The next hundred years could see the United States merge as a mature global power, only to see a rival nation threaten its space assets, and face aggression from a strong and prosperous Mexico, according to geopolitical forecaster George Friedman.
Friedman is an intelligence officer with Strategic Forecasting, a private intelligence agency, as well as author of The Next 100 Years: A Forecast for the 21st Century. In a recent essay for New Statesman, Friedman offers a sample of his geopolitical forecasts for the next hundred years.
Friedman's predictions focus on the interactions between nations over the next several decades, including which countries are likely to emerge as the next great powers. He sees the US continuing to grow as a superpower, only to be unbalanced by another emerging power — perhaps Turkey, Japan, or some combination thereof. One possible venue for conflict: space, where he predicts the US will have many of its military assets. But it will be a very different kind of war from those fought on the ground:
The enemy will be trying to deny the US what it already has, space power, without being able to replace it. The US will win in a war where the stakes will be the world, but the cost will be much less than the bloody slaughters of Europe's world wars. Space does not contain millions of soldiers in trenches. War becomes more humane.
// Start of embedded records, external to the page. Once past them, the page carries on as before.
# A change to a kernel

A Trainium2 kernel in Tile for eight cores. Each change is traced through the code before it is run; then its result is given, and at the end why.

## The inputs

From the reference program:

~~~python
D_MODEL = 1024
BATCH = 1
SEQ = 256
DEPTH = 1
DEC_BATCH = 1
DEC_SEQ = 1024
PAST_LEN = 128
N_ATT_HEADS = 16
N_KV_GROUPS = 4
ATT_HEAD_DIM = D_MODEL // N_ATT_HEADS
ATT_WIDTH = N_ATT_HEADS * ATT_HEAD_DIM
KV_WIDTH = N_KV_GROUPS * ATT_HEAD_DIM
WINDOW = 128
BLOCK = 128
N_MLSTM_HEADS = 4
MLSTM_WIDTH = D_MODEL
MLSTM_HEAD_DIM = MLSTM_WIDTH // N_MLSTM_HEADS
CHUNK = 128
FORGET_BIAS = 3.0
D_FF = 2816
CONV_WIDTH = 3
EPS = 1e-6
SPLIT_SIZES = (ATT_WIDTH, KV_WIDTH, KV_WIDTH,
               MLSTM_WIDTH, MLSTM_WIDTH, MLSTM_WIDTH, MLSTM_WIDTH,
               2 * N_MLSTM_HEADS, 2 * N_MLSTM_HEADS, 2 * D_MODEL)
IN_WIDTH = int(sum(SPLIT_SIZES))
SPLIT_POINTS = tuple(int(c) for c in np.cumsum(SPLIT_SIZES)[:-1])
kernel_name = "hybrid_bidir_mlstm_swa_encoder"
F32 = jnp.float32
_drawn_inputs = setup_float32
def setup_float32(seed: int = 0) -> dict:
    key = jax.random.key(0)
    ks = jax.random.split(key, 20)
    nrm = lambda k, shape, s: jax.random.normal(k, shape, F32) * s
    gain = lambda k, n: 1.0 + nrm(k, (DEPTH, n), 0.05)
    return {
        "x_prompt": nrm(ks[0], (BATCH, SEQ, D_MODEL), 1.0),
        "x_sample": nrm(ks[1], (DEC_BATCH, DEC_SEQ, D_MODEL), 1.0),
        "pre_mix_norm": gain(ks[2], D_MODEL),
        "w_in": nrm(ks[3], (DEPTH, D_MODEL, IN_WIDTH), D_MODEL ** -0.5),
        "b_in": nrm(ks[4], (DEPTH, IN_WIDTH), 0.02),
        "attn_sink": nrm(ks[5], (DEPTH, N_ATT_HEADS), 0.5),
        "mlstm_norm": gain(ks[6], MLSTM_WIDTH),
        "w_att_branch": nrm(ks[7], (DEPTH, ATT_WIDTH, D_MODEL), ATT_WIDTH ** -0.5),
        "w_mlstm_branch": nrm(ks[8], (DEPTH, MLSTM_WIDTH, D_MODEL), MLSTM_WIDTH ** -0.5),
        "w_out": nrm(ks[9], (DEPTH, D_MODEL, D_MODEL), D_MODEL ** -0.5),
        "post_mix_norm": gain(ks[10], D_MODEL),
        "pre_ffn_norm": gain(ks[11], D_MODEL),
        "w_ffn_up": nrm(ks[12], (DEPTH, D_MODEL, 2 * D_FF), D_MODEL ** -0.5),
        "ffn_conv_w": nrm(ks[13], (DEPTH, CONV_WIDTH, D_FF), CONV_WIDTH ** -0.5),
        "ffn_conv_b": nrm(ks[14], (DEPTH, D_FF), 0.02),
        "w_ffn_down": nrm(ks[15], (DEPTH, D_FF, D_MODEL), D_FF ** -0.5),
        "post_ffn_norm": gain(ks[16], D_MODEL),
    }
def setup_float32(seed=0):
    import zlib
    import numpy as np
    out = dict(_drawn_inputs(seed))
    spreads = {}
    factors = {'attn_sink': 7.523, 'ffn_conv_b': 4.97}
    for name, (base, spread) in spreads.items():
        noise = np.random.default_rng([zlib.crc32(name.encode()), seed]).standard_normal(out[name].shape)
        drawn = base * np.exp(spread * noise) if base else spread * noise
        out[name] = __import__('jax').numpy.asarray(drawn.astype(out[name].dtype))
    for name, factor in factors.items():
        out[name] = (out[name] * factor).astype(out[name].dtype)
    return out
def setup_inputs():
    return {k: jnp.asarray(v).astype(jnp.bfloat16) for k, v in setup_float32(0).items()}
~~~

Another possible threat to America's dominance, Friedman claims, could be Mexico, which stands to emerge as a growing power as the drug profiteers currently destabilizing the country give way to their more legitimate heirs. That, combined with an growing population of Americans living just north of the border who immigrated from Mexico, could put Mexico in a position to reclaim territory it lost to the US over 150 years ago and arise as one of the world's key players:
One can imagine scenarios in which the US fragments, in which Mexico becomes an equal power, or in which the US retains primacy for centuries, or an outside power makes a play. North America is the prize.